Exercise 2.56
Show how to extend the basic differentiator to handle more kinds of expressions. For instance, implement the differentiation rule
d(x^n)/dx = n x^(n-1)
by adding a new clause to the deriv program and defining appropriate procedures exponentiation?, base, exponent, and make-exponentiation.
(You may use the symbol ** to denote exponentiation.) Build in the rules that anything raised to the power 0 is 1 and anything raised to the power 1 is the thing itself.
這道題難度不大,先仿照 make-sum, make-product 寫出 make-exponentiation 函式,剩下的部分就很簡單了。
(define (make-exponentiation base exponent)
(cond ((=number? base 0) 0)
((=number? base 1) 1)
((and (number? base) (=number? exponent 0)) 1)
((and (number? base) (=number? exponent 1)) base)
((and (number? base) (number? exponent)) (* base (make-exponentiation base (- exponent 1))))

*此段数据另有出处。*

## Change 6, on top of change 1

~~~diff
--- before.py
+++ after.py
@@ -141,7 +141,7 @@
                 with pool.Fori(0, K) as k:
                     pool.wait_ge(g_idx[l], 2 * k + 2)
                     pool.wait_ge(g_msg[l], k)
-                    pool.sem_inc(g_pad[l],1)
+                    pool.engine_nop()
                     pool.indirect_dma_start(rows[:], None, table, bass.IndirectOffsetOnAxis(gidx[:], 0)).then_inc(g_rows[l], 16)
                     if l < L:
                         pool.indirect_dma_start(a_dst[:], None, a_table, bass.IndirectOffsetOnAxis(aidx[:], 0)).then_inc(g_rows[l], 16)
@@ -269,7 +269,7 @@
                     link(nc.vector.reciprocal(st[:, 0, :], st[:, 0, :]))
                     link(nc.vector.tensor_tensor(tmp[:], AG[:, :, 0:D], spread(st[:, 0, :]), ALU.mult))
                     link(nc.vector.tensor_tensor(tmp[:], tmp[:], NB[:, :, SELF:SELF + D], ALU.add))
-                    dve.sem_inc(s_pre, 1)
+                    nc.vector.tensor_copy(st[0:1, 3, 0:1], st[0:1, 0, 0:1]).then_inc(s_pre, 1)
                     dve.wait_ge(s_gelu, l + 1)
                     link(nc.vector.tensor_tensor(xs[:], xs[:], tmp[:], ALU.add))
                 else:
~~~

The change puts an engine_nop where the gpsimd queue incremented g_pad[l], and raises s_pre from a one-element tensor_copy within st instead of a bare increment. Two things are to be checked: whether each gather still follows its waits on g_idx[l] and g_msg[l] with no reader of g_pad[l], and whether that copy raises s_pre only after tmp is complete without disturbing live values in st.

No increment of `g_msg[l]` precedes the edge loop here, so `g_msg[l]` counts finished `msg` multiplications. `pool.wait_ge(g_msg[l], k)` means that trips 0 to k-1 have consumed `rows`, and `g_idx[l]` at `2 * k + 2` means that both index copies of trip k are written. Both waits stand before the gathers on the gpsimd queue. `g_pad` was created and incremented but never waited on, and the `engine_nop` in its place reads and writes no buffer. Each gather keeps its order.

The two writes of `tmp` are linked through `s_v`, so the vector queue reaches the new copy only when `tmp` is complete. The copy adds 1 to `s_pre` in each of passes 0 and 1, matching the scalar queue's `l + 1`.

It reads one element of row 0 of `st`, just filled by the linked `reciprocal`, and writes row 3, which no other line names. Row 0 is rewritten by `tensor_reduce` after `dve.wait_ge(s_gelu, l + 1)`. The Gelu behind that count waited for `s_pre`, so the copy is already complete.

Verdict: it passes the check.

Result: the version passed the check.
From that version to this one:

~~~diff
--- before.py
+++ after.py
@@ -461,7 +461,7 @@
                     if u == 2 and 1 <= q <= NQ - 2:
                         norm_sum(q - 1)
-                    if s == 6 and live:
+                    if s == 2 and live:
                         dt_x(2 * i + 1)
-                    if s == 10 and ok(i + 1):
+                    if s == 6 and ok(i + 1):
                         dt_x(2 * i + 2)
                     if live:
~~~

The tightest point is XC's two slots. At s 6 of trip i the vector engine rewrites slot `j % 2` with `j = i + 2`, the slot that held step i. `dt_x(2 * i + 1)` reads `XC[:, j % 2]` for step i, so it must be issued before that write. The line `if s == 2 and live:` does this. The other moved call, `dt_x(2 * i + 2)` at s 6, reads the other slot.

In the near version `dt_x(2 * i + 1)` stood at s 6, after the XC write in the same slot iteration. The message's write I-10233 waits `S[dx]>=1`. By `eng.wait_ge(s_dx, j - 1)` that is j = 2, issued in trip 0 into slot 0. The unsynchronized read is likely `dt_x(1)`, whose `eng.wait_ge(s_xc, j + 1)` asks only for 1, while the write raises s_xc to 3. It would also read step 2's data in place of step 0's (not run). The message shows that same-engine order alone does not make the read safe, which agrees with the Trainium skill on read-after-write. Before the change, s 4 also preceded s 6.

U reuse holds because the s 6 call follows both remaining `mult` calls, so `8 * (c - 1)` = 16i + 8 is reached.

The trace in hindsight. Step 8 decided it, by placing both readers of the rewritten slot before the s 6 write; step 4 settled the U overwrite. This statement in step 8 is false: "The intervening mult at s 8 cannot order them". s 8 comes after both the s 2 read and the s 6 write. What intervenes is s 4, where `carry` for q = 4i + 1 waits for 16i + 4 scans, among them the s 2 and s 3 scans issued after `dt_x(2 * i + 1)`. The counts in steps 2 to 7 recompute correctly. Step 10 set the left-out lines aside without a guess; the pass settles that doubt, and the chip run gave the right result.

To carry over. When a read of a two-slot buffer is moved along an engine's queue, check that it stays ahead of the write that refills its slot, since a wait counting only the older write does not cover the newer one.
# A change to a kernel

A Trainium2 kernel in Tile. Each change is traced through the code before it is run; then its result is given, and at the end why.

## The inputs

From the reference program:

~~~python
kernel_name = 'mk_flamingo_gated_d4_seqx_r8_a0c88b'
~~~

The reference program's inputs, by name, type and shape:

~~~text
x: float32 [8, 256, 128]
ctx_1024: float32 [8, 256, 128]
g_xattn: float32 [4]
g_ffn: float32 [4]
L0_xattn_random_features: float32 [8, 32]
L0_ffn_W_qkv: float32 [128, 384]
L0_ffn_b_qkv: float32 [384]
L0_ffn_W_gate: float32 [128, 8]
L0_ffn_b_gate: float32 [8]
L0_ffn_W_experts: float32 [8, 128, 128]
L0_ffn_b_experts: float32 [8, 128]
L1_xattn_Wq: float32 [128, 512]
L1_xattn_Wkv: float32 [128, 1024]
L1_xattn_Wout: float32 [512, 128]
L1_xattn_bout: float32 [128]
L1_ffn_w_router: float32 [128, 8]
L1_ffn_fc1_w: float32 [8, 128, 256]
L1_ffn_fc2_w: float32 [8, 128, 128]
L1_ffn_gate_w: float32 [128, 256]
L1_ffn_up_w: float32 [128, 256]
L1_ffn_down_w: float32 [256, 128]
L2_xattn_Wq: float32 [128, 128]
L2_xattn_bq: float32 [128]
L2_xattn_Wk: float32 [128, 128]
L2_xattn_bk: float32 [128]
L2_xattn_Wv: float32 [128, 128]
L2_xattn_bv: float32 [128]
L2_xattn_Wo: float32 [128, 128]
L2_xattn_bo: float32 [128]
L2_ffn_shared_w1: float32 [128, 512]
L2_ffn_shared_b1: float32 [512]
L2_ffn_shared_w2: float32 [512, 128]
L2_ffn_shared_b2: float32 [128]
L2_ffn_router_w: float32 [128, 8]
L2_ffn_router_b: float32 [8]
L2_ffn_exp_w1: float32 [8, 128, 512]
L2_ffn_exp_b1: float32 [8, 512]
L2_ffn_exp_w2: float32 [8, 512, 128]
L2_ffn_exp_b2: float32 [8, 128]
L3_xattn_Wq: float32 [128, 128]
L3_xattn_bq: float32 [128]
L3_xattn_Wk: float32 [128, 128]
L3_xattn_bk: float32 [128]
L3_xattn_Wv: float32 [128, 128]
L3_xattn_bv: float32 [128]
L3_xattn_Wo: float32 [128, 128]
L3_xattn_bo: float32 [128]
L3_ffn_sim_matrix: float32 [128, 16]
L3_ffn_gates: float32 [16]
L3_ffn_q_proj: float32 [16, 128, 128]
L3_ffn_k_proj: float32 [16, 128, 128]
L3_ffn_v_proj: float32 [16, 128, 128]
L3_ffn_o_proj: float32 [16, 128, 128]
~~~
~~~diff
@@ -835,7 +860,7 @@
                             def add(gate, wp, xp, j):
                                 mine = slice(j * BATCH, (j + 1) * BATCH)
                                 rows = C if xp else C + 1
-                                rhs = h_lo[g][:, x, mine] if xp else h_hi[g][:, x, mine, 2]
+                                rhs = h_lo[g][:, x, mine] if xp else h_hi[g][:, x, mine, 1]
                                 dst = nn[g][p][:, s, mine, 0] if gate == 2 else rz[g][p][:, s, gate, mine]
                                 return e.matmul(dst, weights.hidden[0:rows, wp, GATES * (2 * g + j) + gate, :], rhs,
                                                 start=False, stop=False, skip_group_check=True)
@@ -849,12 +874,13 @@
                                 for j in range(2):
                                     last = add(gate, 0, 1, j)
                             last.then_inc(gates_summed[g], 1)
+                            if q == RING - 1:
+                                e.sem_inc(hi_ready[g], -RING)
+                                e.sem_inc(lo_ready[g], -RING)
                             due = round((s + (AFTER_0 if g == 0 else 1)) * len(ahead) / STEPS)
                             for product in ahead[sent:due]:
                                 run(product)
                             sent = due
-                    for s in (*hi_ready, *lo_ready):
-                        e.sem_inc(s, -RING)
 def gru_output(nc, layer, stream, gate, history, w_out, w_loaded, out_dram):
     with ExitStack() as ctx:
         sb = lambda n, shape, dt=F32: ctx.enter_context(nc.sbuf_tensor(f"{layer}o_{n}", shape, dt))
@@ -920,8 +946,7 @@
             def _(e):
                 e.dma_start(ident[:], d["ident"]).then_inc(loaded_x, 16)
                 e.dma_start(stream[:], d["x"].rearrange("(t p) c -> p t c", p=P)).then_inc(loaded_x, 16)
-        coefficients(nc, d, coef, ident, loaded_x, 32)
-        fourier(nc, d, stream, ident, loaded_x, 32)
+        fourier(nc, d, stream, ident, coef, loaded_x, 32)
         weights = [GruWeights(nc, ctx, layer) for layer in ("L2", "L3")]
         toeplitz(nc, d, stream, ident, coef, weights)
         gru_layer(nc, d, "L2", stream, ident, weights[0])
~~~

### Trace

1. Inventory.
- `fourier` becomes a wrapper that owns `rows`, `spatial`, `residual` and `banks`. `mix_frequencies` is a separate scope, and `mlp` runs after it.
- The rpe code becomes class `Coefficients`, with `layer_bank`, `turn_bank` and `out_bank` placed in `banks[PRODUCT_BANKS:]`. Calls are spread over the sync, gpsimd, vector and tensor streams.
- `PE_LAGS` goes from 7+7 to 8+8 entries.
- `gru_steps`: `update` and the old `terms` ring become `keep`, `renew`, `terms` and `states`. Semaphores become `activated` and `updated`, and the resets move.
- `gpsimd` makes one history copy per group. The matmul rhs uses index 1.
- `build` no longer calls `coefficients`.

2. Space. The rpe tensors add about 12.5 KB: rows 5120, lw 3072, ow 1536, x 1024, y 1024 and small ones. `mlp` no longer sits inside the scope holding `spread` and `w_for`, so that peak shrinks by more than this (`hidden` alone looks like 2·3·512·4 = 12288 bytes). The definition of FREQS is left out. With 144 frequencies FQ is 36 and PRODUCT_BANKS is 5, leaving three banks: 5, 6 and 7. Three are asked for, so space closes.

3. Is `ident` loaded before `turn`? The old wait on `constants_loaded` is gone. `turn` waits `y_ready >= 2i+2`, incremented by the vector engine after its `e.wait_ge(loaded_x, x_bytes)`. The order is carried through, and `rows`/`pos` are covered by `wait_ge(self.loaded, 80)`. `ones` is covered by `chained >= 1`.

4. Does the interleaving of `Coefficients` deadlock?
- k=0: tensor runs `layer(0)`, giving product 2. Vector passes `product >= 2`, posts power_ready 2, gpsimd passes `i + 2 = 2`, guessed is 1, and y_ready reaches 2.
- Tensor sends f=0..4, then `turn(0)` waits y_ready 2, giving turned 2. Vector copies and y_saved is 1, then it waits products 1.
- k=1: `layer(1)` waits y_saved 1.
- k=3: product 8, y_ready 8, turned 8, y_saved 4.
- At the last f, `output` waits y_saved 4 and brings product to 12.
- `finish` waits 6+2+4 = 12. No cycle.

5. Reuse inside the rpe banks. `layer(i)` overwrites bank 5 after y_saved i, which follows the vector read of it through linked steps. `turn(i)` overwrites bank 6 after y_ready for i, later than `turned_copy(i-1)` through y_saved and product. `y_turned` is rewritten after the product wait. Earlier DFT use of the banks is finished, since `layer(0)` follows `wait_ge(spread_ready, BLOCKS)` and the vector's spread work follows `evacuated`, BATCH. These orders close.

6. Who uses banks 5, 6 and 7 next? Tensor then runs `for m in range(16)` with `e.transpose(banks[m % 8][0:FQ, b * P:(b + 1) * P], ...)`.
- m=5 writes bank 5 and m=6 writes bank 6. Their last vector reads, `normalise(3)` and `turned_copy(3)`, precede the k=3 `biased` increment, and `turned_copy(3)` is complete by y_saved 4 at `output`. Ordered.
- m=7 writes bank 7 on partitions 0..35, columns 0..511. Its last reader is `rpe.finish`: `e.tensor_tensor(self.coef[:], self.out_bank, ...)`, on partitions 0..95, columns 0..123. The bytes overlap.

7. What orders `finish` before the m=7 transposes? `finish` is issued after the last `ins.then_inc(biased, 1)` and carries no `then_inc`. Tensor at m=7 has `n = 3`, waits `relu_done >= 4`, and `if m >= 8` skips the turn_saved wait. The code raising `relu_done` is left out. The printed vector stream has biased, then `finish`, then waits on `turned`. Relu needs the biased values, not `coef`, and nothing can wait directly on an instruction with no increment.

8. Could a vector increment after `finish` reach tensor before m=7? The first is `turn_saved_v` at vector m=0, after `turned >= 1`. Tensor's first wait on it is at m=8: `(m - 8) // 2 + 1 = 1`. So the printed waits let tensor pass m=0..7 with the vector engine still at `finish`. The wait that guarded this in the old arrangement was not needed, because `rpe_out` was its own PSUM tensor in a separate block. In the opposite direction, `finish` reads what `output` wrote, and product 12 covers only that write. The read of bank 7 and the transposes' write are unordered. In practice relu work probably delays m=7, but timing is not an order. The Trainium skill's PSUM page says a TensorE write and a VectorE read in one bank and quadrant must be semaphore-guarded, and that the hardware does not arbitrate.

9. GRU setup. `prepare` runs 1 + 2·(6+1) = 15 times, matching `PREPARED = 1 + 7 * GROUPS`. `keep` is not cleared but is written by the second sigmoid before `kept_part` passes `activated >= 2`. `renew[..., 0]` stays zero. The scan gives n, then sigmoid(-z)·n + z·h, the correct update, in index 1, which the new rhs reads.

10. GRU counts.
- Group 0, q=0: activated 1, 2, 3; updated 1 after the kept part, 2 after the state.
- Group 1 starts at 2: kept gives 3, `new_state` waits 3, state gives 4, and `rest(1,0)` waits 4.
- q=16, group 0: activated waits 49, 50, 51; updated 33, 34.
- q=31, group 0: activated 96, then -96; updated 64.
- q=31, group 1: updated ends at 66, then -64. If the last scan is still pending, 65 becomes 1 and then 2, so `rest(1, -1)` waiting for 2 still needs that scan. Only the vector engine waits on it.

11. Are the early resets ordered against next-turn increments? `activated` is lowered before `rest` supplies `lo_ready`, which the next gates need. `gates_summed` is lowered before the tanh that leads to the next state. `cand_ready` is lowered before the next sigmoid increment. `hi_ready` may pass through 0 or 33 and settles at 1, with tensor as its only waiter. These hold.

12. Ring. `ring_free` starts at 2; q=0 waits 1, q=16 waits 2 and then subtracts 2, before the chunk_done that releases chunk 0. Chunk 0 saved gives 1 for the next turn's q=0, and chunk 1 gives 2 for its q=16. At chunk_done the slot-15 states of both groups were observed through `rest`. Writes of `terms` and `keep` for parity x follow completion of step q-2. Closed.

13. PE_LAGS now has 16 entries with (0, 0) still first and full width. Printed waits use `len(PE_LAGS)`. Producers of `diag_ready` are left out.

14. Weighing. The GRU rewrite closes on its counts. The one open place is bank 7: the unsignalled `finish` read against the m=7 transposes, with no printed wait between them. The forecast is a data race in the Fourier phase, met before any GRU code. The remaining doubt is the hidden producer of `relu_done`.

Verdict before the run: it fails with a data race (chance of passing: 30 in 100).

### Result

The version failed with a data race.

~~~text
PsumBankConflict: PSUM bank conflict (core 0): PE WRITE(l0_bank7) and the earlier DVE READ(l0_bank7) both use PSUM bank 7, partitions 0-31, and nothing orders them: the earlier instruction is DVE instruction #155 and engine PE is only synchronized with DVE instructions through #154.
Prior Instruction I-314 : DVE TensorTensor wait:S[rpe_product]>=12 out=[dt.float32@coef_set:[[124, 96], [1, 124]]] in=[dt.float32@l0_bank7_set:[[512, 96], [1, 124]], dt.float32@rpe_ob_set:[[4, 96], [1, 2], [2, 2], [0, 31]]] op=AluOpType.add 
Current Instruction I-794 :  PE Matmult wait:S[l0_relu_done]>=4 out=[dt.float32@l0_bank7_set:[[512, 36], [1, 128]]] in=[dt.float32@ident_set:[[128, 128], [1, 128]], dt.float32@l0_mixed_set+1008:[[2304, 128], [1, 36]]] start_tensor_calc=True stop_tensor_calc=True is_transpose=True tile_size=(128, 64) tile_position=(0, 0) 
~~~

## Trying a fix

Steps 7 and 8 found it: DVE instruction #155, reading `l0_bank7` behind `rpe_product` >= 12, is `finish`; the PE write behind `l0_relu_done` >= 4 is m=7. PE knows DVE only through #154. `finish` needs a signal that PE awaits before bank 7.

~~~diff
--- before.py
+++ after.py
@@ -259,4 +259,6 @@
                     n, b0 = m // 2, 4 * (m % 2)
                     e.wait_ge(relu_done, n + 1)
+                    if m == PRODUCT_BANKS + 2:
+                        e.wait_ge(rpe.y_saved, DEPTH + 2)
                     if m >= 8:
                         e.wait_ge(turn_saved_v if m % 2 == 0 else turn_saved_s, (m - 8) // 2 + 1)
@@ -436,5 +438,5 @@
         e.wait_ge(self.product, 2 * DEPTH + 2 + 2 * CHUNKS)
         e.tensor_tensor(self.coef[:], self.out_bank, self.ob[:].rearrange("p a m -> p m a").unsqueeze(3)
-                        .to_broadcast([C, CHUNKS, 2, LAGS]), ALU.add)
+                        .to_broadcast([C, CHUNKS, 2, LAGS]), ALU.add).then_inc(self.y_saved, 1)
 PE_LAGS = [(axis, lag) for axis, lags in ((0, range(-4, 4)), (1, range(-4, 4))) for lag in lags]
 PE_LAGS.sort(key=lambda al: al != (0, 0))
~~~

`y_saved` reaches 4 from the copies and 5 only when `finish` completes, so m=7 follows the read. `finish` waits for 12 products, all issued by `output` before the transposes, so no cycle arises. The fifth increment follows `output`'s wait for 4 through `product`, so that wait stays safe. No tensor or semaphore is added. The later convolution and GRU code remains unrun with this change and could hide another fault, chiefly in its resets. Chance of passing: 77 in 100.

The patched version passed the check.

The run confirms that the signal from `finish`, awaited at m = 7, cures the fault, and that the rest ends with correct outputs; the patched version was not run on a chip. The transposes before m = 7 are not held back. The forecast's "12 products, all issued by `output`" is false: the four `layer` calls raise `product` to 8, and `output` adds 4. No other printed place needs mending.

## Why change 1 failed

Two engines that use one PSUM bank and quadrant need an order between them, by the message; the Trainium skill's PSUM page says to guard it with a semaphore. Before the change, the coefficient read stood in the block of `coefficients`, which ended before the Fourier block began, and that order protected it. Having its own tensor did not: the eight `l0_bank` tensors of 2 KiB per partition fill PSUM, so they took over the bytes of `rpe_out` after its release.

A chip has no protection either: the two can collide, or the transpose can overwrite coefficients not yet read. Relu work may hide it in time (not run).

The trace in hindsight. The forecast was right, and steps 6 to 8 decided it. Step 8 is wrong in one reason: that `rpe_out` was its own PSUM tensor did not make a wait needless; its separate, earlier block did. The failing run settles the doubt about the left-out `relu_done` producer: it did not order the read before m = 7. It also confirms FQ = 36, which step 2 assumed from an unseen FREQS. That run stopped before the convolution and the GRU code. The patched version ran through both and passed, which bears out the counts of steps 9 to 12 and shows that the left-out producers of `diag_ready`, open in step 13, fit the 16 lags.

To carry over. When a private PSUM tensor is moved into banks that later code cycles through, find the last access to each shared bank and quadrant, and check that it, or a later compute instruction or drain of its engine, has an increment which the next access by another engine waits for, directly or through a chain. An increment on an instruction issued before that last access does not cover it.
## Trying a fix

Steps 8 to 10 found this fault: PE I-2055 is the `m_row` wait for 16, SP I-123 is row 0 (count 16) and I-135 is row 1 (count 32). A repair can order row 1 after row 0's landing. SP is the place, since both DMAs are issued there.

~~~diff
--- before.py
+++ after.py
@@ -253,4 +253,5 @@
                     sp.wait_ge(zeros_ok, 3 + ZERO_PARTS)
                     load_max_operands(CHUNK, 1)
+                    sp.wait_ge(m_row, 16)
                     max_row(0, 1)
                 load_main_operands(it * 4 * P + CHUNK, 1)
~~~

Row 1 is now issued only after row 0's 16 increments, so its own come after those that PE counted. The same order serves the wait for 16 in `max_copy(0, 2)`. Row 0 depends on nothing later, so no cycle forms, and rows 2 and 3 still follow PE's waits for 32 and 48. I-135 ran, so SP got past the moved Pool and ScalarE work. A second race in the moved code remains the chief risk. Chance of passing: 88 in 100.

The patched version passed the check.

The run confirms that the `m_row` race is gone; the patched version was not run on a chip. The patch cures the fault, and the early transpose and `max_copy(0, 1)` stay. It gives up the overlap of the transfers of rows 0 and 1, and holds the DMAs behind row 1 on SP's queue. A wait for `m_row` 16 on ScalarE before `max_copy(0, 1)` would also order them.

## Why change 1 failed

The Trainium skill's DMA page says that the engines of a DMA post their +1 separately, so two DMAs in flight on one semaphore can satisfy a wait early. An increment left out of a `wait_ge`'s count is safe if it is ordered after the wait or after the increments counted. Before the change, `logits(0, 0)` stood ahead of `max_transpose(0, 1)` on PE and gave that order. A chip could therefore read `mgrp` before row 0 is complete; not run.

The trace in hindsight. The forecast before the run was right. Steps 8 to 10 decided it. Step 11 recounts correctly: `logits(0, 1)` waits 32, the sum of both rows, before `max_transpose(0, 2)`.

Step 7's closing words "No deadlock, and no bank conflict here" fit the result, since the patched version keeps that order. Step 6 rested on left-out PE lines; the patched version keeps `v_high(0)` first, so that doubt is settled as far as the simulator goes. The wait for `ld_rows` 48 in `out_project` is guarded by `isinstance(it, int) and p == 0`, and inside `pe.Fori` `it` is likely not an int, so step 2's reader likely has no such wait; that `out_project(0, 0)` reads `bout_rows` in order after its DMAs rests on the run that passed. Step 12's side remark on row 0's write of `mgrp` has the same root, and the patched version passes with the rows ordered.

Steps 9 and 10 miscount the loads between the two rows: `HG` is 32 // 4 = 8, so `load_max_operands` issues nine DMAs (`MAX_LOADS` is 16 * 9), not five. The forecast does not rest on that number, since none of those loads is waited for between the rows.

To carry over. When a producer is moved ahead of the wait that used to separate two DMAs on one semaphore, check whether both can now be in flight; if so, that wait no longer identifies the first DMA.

(else (list '** base exponent))))
(define (exponentiation? x) (and (pair? x) (eq? (car x) '**)))
(define (base e) (cadr e))
(define (exponent e) (caddr e))
(define (deriv exp var)
(cond ((number? exp) 0)
((variable? exp) (if (same-variable? exp var) 1 0))
((exponentiation? exp)
(let ((base (base exp))
(n (exponent exp)))
(if (same-variable? base var)
(make-product n
(make-exponentiation base (- n 1)))
0)))
((sum? exp) (make-sum (deriv (addend exp) var)
(deriv (augend exp) var)))
((product? exp)
(make-sum
(make-product (multiplier exp)
(deriv (multiplicand exp) var))
(make-product (deriv (multiplier exp) var)
(multiplicand exp))))
(else
(error "unknown expression type: DERIV" exp))))
(deriv '(** x 3) 'x)
(deriv '(** x 3) 'y)
; 執行結果
'(* 3 (** x 2))
0